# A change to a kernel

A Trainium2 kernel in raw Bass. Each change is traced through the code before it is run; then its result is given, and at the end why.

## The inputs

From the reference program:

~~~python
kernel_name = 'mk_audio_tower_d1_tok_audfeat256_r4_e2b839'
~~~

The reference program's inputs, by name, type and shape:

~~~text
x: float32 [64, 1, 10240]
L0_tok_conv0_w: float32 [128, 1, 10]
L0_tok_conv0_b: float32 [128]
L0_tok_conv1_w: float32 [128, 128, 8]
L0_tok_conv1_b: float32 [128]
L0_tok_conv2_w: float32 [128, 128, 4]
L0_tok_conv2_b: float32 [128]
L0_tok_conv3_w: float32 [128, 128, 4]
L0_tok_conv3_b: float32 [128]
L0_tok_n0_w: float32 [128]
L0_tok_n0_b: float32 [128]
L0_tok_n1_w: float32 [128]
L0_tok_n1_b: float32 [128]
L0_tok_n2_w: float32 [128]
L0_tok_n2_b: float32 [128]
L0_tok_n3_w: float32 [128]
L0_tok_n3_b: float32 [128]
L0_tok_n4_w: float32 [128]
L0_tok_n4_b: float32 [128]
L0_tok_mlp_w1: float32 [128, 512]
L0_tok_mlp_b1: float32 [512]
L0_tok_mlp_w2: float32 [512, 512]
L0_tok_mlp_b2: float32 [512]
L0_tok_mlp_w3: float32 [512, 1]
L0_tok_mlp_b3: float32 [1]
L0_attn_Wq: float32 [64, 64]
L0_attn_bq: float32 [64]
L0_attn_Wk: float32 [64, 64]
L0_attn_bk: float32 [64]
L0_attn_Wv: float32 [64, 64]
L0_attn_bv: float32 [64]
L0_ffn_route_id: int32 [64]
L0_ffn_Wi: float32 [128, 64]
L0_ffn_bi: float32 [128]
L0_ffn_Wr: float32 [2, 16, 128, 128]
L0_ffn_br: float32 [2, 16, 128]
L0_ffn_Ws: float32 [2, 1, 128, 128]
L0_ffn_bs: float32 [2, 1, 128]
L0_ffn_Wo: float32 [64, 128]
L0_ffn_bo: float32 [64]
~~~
════════════════════
**ASSIGNMENT**
Exactly reproduce the lines beginning with the one that contains "L0_tok_conv2_w: float32 [128, 128, 4]" and ending with the last line of the material, both included. Leave out everything else.

**WRITTEN RESPONSE**
L0_tok_conv2_w: float32 [128, 128, 4]
L0_tok_conv2_b: float32 [128]
L0_tok_conv3_w: float32 [128, 128, 4]
L0_tok_conv3_b: float32 [128]
L0_tok_n0_w: float32 [128]
L0_tok_n0_b: float32 [128]
L0_tok_n1_w: float32 [128]
L0_tok_n1_b: float32 [128]
L0_tok_n2_w: float32 [128]
L0_tok_n2_b: float32 [128]
L0_tok_n3_w: float32 [128]
L0_tok_n3_b: float32 [128]
L0_tok_n4_w: float32 [128]
L0_tok_n4_b: float32 [128]
L0_tok_mlp_w1: float32 [128, 512]
L0_tok_mlp_b1: float32 [512]
L0_tok_mlp_w2: float32 [512, 512]
L0_tok_mlp_b2: float32 [512]
L0_tok_mlp_w3: float32 [512, 1]
L0_tok_mlp_b3: float32 [1]
L0_attn_Wq: float32 [64, 64]
L0_attn_bq: float32 [64]
L0_attn_Wk: float32 [64, 64]
L0_attn_bk: float32 [64]
L0_attn_Wv: float32 [64, 64]
L0_attn_bv: float32 [64]
L0_ffn_route_id: int32 [64]
L0_ffn_Wi: float32 [128, 64]
L0_ffn_bi: float32 [128]
L0_ffn_Wr: float32 [2, 16, 128, 128]
L0_ffn_br: float32 [2, 16, 128]
L0_ffn_Ws: float32 [2, 1, 128, 128]
L0_ffn_bs: float32 [2, 1, 128]
L0_ffn_Wo: float32 [64, 128]
L0_ffn_bo: float32 [64]
~~~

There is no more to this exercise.